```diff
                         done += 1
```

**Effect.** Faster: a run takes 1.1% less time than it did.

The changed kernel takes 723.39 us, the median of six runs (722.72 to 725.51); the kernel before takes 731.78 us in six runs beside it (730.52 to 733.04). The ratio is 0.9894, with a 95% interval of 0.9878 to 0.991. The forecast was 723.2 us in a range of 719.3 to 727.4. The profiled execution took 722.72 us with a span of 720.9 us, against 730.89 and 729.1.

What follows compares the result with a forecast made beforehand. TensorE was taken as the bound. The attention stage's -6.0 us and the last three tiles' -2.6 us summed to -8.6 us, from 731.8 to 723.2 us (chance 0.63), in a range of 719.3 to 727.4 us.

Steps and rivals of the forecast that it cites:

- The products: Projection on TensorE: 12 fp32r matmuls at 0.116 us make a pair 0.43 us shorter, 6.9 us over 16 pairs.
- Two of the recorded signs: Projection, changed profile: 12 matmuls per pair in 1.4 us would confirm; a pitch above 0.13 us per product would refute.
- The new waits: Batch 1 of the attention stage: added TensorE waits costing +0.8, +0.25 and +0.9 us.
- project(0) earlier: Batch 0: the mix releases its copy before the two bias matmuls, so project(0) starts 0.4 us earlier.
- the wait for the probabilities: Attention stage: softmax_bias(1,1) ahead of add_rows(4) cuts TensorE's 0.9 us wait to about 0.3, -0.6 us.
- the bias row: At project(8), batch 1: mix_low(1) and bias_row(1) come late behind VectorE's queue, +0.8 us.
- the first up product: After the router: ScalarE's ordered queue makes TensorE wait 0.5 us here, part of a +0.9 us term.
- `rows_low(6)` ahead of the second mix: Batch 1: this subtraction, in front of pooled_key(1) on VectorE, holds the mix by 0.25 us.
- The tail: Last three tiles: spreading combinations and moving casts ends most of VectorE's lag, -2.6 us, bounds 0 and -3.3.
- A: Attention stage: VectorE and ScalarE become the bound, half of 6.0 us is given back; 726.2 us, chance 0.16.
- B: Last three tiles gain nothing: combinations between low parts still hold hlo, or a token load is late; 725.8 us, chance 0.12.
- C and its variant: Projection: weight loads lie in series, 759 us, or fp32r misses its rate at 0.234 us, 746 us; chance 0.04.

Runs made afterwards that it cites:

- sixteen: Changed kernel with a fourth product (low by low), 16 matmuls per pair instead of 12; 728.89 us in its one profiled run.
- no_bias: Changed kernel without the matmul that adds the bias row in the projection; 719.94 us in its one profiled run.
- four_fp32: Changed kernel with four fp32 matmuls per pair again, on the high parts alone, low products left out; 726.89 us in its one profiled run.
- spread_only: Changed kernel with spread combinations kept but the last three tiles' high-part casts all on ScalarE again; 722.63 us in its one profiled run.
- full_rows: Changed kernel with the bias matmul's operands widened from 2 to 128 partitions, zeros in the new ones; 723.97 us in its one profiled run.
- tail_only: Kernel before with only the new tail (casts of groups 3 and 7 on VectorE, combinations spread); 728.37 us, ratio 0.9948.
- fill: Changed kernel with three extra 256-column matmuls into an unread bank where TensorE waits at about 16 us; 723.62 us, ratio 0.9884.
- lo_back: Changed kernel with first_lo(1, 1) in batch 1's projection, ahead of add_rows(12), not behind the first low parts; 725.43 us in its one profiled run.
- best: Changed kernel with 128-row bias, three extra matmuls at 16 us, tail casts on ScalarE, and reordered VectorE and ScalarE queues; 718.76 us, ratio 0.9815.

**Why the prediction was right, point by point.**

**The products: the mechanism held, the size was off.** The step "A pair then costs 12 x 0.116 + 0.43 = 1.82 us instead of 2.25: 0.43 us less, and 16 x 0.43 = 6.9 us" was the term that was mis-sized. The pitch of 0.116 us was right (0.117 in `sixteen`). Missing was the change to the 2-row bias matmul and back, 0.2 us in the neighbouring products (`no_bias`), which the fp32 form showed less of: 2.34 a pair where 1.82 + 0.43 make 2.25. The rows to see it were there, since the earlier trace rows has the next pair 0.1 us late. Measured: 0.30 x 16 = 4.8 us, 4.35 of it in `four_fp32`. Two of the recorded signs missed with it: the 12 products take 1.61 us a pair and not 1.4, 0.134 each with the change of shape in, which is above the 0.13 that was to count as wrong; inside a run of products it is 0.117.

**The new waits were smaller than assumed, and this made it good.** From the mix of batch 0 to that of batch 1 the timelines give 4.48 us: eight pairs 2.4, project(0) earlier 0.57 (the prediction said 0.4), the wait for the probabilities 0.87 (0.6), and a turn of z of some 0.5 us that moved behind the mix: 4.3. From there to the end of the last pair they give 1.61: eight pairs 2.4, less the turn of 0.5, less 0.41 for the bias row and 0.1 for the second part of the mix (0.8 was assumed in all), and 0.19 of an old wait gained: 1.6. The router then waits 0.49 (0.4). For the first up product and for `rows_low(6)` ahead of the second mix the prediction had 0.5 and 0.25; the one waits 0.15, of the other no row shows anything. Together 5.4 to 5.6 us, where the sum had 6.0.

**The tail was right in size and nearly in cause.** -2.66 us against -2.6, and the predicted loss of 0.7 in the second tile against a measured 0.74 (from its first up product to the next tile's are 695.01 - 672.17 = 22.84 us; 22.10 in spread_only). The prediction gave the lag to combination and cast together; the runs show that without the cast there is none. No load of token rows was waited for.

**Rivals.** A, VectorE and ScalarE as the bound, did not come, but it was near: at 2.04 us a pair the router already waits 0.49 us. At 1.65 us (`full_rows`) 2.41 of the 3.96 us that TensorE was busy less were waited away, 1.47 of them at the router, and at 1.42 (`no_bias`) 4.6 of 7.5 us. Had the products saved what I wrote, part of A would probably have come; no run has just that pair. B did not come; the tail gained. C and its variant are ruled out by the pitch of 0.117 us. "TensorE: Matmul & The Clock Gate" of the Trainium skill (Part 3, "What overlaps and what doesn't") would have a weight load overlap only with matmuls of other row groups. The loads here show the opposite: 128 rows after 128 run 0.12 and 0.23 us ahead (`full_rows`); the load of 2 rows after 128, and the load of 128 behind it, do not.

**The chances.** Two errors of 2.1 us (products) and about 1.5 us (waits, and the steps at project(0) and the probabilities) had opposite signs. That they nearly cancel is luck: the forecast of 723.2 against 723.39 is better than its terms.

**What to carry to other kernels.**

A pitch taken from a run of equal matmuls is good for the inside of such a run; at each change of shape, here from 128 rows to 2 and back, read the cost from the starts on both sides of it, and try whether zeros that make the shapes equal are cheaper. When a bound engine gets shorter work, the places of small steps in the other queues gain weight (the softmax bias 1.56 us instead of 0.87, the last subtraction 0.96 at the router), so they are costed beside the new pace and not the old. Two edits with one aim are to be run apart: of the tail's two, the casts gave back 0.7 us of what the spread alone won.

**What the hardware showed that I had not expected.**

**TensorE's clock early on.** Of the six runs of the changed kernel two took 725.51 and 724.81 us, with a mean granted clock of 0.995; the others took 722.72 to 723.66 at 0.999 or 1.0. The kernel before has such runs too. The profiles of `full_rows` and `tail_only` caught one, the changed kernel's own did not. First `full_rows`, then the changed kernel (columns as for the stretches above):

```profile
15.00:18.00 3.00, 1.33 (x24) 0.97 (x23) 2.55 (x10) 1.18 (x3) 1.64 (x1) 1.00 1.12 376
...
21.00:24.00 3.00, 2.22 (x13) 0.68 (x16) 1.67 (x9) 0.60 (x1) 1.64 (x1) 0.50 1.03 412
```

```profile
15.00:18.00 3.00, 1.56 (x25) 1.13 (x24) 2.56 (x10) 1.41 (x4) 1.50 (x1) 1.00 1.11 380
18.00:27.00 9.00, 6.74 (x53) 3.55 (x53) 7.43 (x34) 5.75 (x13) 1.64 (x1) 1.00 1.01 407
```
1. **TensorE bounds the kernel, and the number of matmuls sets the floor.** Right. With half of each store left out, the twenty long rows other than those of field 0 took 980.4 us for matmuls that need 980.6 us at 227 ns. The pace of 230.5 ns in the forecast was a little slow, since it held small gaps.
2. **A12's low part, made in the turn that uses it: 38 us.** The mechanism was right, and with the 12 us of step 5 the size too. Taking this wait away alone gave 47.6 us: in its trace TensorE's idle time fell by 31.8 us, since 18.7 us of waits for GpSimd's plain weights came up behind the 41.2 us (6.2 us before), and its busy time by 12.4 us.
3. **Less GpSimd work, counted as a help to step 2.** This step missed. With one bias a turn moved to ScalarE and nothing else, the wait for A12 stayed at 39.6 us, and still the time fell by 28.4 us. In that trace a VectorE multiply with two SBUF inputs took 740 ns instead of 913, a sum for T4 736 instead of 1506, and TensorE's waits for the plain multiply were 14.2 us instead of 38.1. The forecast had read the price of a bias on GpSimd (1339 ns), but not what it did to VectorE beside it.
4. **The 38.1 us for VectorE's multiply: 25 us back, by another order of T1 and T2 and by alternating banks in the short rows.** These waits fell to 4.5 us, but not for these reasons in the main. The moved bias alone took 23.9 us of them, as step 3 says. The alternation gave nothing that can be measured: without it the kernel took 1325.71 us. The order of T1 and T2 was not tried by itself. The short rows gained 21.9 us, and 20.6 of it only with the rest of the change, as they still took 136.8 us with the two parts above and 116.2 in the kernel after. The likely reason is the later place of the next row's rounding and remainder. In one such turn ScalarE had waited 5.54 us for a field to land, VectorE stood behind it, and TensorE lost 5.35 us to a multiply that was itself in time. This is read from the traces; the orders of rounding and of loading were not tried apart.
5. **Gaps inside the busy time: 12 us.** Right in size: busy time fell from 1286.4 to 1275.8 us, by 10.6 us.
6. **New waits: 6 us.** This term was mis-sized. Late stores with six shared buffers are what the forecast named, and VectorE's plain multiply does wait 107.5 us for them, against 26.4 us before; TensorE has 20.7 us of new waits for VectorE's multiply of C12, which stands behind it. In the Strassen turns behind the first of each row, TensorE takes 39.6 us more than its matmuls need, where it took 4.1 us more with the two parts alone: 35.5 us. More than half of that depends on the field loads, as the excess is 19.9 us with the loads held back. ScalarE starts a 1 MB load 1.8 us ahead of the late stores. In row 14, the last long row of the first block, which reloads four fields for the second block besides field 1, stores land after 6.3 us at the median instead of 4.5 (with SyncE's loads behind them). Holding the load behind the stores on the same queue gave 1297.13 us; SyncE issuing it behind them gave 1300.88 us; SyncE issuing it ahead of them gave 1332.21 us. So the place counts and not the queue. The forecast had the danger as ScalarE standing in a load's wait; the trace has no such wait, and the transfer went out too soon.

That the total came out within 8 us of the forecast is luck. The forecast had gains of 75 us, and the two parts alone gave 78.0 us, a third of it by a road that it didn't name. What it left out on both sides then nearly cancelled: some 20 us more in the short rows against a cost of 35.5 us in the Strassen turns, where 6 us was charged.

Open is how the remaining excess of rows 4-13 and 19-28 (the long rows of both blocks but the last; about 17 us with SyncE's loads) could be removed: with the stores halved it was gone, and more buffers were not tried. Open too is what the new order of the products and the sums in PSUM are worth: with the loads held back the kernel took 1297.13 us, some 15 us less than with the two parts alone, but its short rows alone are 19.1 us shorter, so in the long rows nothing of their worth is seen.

_TO DO_
Retype only the lines above between the line with "- no_bias: Changed" and the line with "- spread_only: Changed", counting those two lines as well, and keep every character as it is.

_WRITTEN SOLUTION_
- no_bias: Changed kernel without the matmul that adds the bias row in the projection; 719.94 us in its one profiled run.
- four_fp32: Changed kernel with four fp32 matmuls per pair again, on the high parts alone, low products left out; 726.89 us in its one profiled run.
- spread_only: Changed kernel with spread combinations kept but the last three tiles' high-part casts all on ScalarE again; 722.63 us in its one profiled run.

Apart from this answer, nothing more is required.